You must decide and inform me of the data set you will use no later than our third meeting of the semester, September 13. The end product should be a research report of publishable quality. You should identify a peer-reviewed journal that would be appropriate for your research and prepare the paper in accord with the journal’s submission guidelines. The paper is due to me via email by Friday, December 10, at 5:00 p.m.
Policy on Late Assignments
You are required to complete all assignments by the stated due dates. Late assignments will lose one half-letter grade for each day past the deadline. There are no make-up opportunities for any assignment, as you will have ample time to complete each requirement. I will not assign grades of “incomplete” except in the most unusual, extreme circumstances of incapacitating illness, death of family members, or other university-approved excuses. You must provide documentation of such circumstances from a medical doctor, funeral home, or other appropriate authority.
Academic Honor Code
Unless it is specifically connected to assigned collaborative work, all work should be individual. Evidence of collusion (working with someone not connected to the class or assignment), plagiarism (use of someone else’s published or unpublished words or design without acknowledgment) or multiple submissions (submitting the same paper in different courses) will lead to the Department’s and the University’s procedures for dealing with academic dishonesty. All students are expected to honor their commitment to the university’s Honor Code.

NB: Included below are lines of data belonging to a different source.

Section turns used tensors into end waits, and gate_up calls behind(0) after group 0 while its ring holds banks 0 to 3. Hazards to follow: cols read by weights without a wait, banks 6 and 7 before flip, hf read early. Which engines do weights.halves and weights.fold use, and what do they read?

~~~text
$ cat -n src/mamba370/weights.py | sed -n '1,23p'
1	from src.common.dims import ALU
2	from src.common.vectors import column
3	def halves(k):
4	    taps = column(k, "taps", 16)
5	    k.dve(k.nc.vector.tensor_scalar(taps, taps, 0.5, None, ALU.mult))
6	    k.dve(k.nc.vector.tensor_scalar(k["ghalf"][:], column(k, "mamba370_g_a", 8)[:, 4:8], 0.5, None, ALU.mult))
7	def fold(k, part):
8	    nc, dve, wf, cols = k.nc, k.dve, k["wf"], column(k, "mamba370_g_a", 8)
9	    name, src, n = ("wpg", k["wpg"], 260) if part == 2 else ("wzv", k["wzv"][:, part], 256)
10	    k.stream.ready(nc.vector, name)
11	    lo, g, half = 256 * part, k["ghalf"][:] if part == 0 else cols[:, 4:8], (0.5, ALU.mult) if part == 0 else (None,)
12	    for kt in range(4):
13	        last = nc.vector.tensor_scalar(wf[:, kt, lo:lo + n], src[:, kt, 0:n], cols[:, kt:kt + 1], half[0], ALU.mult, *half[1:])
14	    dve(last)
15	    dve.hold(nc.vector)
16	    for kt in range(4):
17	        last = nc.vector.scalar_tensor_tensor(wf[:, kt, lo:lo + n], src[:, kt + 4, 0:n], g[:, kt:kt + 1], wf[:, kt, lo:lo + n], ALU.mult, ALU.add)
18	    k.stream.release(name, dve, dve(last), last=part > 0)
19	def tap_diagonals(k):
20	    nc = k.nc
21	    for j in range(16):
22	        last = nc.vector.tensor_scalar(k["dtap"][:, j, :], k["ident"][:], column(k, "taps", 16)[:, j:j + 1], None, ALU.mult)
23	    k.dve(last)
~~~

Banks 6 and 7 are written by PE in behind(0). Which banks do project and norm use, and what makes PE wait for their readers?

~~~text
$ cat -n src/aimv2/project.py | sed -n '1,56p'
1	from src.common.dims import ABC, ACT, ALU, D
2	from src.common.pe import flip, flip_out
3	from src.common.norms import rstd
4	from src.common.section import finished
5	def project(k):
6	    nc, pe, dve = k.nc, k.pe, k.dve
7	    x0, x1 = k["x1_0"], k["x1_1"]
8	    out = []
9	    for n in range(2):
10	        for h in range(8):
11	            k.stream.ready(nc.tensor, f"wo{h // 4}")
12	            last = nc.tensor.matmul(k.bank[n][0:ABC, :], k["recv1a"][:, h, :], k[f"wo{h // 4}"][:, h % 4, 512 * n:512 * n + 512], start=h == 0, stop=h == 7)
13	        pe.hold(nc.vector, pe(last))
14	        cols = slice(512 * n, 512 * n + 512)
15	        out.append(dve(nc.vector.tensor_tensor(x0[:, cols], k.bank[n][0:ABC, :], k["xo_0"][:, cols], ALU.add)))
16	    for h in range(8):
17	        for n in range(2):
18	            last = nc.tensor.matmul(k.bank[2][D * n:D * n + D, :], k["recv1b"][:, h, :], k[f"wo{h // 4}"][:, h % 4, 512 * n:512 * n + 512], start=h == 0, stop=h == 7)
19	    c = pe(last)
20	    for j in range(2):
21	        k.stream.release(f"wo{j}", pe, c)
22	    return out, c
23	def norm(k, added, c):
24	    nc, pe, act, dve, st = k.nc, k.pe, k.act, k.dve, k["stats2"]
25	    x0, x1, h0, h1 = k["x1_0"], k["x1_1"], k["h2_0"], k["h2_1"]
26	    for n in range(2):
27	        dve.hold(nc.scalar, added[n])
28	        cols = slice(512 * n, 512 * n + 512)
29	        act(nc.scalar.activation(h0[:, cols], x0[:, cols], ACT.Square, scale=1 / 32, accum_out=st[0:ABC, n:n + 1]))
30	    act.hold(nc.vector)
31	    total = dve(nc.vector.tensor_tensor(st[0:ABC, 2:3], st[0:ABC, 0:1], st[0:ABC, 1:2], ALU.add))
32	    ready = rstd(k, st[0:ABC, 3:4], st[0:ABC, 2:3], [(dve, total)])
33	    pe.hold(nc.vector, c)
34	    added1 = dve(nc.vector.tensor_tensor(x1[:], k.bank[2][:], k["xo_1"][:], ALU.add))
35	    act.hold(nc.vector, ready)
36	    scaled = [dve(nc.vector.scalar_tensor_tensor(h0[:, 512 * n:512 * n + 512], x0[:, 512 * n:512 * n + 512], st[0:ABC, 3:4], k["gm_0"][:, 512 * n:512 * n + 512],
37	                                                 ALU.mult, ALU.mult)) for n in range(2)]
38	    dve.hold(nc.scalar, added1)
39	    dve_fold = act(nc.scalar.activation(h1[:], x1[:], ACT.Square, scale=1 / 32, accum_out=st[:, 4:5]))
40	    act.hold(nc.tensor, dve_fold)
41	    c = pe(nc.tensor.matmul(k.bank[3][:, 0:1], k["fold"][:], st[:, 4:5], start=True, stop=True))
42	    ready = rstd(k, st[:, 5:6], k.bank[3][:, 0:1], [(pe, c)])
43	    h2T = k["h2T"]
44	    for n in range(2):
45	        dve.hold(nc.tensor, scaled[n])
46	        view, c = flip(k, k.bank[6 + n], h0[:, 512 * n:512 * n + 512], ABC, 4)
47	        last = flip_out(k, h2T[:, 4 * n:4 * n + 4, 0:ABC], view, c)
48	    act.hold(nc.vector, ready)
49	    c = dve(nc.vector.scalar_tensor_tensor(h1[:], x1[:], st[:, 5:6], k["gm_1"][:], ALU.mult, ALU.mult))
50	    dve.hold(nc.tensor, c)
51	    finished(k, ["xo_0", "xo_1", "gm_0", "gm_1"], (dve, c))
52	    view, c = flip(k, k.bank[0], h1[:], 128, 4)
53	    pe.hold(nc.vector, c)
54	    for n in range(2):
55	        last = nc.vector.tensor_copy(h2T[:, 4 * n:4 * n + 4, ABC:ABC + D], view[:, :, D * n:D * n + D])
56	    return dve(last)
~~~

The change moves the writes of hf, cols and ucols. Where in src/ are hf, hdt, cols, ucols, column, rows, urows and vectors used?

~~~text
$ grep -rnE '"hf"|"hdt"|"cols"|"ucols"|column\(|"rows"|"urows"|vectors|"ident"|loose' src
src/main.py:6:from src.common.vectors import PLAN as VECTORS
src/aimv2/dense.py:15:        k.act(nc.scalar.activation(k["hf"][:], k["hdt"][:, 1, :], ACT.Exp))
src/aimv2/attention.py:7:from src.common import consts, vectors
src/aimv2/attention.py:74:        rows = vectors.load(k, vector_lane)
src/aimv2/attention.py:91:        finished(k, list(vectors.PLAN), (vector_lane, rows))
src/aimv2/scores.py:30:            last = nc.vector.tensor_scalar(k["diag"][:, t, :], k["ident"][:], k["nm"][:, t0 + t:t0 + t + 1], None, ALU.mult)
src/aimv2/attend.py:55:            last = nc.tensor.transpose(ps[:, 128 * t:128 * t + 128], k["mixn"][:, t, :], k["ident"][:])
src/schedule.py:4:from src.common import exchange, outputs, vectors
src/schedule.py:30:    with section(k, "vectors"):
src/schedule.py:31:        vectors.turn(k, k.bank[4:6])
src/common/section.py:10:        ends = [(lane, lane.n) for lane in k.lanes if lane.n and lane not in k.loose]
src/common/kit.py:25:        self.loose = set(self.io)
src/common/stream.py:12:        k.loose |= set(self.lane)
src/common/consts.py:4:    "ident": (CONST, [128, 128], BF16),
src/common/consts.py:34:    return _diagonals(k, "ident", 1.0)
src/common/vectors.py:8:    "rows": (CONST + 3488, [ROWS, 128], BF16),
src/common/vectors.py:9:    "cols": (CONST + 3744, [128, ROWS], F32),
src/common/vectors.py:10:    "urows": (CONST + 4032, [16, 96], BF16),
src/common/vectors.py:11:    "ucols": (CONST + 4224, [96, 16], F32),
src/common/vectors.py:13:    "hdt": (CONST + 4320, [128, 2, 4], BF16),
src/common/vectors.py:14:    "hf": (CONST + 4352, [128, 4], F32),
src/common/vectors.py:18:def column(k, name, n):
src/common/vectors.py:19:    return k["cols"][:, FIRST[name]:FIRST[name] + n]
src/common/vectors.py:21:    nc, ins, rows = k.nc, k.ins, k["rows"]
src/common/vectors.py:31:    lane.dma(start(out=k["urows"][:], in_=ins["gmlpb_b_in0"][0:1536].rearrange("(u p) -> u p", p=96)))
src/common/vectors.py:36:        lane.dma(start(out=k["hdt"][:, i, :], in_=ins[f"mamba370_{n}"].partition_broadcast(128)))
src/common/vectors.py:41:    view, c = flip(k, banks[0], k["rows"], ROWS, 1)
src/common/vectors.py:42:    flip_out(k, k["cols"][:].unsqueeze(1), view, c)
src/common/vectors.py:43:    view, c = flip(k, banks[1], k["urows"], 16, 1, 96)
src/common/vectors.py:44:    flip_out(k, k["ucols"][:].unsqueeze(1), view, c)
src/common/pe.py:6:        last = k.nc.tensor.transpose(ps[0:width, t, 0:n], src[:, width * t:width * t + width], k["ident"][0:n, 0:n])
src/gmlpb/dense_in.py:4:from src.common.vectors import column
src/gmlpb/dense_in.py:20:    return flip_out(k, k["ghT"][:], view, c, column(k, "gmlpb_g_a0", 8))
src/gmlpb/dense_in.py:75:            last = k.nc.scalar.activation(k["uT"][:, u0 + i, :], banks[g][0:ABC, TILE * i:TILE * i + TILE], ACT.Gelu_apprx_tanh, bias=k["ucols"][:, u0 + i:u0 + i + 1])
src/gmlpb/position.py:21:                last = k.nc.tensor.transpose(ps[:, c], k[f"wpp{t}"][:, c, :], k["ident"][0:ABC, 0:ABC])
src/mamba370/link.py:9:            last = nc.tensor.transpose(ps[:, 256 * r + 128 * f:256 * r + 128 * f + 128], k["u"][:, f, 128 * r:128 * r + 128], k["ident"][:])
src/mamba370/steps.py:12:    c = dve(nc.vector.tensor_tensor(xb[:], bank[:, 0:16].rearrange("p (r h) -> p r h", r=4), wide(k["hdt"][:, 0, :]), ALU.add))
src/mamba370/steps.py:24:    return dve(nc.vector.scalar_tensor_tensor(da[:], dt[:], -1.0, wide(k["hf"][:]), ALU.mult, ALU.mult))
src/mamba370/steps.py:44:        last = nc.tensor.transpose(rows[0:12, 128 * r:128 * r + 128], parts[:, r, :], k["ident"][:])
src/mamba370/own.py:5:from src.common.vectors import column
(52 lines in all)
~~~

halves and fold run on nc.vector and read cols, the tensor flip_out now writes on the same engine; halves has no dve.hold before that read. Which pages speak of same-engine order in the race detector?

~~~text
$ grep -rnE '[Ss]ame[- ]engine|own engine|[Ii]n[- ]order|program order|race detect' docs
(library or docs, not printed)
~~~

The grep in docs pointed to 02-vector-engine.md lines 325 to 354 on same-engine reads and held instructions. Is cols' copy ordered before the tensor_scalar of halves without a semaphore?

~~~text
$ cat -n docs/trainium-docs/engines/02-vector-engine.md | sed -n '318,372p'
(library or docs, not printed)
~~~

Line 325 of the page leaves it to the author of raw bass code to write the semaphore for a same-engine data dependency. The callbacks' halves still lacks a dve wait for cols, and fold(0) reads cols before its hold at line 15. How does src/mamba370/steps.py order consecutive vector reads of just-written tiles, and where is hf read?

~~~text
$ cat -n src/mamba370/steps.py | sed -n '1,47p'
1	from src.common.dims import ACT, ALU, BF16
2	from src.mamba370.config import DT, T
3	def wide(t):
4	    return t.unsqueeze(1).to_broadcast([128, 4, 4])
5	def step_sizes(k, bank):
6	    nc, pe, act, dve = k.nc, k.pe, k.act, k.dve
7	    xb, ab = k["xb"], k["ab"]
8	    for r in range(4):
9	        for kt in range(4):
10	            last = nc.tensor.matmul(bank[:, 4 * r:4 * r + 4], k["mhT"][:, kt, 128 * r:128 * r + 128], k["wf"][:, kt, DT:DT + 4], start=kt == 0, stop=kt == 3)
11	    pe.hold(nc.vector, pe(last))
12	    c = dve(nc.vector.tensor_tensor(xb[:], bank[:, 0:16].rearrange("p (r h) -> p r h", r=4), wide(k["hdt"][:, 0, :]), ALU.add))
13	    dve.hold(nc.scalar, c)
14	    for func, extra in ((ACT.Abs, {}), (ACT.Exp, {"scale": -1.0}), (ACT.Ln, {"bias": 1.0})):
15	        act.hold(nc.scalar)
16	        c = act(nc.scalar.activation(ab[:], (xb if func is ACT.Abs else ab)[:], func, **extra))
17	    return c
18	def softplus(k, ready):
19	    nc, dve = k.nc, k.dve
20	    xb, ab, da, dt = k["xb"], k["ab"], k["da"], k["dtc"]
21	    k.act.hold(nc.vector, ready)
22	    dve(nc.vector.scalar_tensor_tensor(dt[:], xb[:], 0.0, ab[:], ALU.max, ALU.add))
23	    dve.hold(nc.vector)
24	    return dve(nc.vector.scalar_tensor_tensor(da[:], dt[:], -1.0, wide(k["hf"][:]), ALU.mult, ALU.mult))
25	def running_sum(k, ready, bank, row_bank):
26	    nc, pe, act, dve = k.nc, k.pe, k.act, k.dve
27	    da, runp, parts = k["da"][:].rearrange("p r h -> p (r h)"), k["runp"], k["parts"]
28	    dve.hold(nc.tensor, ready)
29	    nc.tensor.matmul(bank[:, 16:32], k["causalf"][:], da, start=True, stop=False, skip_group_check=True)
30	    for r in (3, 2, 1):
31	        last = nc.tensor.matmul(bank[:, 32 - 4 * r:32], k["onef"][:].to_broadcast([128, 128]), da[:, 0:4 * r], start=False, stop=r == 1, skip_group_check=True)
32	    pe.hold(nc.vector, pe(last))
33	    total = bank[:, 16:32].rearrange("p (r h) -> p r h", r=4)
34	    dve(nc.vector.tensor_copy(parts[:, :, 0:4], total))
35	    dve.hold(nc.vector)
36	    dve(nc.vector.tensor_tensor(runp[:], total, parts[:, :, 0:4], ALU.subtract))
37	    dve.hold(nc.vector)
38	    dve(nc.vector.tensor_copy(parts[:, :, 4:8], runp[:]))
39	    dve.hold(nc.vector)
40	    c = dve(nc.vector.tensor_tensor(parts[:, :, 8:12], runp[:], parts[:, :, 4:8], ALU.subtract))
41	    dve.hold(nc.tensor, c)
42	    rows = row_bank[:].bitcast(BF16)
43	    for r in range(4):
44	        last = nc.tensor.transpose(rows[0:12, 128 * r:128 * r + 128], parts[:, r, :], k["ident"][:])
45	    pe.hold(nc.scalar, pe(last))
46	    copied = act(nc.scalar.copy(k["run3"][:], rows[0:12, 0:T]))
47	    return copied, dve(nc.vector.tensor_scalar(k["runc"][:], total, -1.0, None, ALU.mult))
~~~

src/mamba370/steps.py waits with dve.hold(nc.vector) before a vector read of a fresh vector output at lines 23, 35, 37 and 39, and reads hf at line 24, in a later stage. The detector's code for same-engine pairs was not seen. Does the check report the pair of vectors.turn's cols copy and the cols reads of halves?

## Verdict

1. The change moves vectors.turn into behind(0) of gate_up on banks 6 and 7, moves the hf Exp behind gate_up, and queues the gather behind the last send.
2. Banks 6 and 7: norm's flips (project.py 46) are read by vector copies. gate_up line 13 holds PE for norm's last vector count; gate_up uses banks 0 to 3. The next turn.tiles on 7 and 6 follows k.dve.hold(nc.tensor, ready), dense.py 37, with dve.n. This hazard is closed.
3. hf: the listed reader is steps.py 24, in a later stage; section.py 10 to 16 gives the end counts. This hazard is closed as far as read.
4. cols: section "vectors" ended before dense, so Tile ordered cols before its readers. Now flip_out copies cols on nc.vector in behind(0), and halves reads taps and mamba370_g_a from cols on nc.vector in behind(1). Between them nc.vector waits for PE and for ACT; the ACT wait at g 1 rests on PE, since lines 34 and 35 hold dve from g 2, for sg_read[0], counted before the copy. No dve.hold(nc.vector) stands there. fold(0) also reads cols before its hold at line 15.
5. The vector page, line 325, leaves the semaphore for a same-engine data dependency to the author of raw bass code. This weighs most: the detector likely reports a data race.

Accommodation for Students with Disabilities
Students requesting classroom accommodation must first register with the Dean of Students Office. The Dean of Students Office will provide documentation to the student who must then provide this documentation to the Instructor when requesting accommodation. Please make any requests by the second week of class.
UF Counseling Services
Resources are available on-campus for students having personal problems or lacking clear career and academic goals that interfere with their academic performance. These resources include:
- University Counseling Center, 301 Peabody Hall, 392-1575, personal and career counseling
- Student Mental Health, Student Health Care Center, 392-1171, personal counseling
- Sexual Assault Recovery Services (SARS), Student Health Care Center, 392-1161, sexual counseling
- Career Resource Center, Reitz Union, 392-1601, career development assistance and counseling.
Syllabus Change Policy
This syllabus is a guide for the course and is subject to change with advanced notice.